• Records to process
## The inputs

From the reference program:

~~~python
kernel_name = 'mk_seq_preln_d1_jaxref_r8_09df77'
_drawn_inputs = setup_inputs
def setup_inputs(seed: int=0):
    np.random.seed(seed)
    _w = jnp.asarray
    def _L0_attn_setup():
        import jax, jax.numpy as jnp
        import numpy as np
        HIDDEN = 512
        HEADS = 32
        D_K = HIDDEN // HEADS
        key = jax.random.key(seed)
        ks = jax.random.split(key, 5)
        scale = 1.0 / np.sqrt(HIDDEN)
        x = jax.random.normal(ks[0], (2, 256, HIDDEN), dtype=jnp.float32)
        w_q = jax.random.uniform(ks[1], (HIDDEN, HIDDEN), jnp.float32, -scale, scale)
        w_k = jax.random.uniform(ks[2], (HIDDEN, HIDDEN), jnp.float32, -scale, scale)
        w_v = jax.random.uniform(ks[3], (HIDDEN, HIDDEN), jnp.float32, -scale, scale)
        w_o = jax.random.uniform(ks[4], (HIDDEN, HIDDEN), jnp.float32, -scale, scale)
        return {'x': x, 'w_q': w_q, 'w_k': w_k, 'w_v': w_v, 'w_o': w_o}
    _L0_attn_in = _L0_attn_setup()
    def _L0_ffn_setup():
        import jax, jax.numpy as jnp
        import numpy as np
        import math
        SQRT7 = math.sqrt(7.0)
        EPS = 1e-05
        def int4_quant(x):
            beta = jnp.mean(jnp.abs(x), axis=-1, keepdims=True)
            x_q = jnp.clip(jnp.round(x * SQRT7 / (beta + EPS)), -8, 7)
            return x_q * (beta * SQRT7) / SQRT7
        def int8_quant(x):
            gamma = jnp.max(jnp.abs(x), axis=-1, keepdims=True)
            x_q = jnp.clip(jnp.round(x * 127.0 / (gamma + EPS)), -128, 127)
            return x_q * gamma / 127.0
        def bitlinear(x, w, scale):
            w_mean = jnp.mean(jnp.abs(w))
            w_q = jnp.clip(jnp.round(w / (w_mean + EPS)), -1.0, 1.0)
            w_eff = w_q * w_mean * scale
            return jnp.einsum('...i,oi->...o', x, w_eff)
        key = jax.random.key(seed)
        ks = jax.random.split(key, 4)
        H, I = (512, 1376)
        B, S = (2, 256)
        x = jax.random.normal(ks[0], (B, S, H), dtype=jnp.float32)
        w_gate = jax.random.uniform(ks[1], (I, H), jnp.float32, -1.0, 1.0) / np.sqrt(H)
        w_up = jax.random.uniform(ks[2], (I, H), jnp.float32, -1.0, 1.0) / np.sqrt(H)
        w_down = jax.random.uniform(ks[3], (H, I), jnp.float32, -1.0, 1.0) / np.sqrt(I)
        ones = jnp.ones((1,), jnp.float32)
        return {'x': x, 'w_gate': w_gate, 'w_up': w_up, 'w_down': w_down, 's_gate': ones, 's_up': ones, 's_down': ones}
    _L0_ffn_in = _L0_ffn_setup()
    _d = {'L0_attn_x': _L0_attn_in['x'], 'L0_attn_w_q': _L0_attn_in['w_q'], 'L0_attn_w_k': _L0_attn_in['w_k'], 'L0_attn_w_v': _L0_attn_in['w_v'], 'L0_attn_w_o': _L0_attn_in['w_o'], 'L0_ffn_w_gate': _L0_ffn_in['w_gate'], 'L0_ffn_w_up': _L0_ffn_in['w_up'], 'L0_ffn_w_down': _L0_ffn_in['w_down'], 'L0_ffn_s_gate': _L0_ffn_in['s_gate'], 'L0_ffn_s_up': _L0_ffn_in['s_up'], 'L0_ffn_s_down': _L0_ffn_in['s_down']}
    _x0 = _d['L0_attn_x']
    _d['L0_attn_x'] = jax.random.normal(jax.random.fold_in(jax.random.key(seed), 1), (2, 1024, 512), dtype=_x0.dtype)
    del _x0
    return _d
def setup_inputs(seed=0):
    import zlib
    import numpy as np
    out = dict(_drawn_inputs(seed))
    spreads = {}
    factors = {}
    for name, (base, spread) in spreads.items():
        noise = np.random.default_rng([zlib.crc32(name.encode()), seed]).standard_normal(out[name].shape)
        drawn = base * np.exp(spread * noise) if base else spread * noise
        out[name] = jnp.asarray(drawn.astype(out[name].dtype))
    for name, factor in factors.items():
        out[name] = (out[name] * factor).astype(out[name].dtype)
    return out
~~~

• What you have to do
Copy out each line of the data where the string "dtype" appears.

• Answer area
        x = jax.random.normal(ks[0], (2, 256, HIDDEN), dtype=jnp.float32)
        x = jax.random.normal(ks[0], (B, S, H), dtype=jnp.float32)
    _d['L0_attn_x'] = jax.random.normal(jax.random.fold_in(jax.random.key(seed), 1), (2, 1024, 512), dtype=_x0.dtype)
        out[name] = jnp.asarray(drawn.astype(out[name].dtype))
        out[name] = (out[name] * factor).astype(out[name].dtype)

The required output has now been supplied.